• [Information shown]
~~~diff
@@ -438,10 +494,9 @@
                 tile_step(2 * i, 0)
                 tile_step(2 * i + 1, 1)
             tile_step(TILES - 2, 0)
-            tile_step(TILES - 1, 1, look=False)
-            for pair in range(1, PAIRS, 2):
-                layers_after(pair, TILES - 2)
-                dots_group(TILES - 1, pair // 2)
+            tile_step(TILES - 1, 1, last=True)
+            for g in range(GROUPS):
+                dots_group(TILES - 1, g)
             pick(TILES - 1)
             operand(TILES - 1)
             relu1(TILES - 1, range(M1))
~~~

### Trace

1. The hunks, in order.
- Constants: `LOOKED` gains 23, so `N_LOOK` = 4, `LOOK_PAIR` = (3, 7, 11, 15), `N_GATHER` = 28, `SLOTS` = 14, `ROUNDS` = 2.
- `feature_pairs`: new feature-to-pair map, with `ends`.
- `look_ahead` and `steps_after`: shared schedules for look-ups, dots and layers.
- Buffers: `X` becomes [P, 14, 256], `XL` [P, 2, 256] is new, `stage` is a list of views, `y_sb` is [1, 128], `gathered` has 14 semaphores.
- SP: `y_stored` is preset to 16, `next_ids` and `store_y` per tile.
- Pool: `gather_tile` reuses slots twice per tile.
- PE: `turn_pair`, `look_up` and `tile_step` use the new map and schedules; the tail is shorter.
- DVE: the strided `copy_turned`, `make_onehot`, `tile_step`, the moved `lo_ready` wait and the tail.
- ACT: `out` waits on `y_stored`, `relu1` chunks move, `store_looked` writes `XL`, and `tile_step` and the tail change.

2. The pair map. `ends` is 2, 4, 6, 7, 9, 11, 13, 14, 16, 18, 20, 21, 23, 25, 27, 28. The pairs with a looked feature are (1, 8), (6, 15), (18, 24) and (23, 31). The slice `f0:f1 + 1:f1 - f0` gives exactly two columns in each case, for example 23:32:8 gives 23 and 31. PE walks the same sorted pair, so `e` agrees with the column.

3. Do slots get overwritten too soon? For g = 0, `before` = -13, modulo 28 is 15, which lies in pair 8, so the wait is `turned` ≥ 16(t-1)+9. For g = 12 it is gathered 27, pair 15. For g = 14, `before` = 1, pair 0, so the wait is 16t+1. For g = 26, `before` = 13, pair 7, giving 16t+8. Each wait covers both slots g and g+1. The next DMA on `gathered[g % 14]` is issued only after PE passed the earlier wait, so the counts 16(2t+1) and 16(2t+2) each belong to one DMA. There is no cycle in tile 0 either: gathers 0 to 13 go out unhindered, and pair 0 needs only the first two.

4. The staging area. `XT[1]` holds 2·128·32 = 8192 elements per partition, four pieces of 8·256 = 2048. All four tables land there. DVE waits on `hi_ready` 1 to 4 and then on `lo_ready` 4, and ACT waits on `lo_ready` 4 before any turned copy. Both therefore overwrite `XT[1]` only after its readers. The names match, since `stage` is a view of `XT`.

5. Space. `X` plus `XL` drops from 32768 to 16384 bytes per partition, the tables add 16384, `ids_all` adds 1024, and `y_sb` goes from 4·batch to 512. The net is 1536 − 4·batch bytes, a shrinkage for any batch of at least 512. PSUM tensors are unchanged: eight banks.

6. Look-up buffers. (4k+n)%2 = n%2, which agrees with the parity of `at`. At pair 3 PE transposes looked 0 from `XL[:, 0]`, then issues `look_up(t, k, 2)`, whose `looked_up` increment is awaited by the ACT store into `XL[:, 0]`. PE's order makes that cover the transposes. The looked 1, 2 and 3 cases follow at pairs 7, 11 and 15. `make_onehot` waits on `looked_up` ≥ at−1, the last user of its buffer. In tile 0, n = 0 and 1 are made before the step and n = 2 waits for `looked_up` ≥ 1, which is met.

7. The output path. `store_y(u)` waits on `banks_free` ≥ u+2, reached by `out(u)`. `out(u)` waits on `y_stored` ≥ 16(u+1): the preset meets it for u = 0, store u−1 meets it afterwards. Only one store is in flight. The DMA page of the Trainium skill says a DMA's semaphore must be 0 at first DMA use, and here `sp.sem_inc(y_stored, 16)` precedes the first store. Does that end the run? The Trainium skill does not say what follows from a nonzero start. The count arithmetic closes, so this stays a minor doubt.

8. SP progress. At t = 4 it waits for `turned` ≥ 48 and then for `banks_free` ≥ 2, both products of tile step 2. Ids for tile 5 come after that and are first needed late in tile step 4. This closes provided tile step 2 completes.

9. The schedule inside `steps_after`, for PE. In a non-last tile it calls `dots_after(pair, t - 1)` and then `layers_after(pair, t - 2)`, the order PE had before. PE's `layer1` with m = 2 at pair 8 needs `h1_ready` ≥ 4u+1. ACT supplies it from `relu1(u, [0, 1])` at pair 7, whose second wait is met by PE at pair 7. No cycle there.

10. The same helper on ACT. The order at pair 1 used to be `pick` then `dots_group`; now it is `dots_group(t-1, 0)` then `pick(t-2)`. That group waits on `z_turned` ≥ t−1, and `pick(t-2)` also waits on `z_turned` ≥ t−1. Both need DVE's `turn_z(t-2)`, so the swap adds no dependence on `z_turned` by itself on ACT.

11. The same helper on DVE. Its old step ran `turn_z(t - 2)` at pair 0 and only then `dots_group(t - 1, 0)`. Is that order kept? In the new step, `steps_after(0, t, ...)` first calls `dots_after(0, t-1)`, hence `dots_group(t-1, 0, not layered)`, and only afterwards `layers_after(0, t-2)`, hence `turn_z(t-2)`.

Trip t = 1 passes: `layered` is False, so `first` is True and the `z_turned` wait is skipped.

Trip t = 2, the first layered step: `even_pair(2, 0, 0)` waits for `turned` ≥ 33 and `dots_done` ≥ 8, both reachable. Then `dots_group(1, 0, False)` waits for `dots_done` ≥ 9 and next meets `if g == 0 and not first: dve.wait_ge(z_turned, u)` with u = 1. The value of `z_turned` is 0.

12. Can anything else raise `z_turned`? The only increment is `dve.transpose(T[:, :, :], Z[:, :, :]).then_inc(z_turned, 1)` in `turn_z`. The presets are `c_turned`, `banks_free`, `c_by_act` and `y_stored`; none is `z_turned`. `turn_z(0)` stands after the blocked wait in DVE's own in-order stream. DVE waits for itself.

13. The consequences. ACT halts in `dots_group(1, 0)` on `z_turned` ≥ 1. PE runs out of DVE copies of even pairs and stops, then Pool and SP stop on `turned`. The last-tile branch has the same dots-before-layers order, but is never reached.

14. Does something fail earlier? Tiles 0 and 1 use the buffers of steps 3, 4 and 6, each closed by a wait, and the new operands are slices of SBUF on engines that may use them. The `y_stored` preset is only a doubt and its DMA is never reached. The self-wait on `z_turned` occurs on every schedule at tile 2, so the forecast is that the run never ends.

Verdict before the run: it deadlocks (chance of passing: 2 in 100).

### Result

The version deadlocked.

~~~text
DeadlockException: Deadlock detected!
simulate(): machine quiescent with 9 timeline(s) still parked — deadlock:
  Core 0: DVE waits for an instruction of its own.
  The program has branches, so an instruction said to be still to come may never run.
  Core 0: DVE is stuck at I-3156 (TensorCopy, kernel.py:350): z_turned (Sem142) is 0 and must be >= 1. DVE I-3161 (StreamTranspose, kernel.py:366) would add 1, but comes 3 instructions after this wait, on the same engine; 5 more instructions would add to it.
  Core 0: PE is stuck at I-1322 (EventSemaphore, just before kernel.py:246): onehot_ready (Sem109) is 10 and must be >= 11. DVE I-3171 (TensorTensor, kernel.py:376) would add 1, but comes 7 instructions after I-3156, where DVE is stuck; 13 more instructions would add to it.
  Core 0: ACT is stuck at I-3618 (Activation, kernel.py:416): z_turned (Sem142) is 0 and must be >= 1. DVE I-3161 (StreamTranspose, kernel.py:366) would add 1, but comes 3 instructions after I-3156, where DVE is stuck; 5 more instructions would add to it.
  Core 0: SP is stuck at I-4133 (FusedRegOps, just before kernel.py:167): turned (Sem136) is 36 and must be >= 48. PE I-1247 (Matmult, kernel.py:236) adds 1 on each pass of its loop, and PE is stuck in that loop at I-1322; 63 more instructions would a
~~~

• [Your task] Could you restate word for word the lines above, from the one that contains "tail is shorter." through the one that contains "the tail change.", and no others?

• [Result for this task]
- PE: `turn_pair`, `look_up` and `tile_step` use the new map and schedules; the tail is shorter.
- DVE: the strided `copy_turned`, `make_onehot`, `tile_step`, the moved `lo_ready` wait and the tail.
- ACT: `out` waits on `y_stored`, `relu1` chunks move, `store_looked` writes `XL`, and `tile_step` and the tail change.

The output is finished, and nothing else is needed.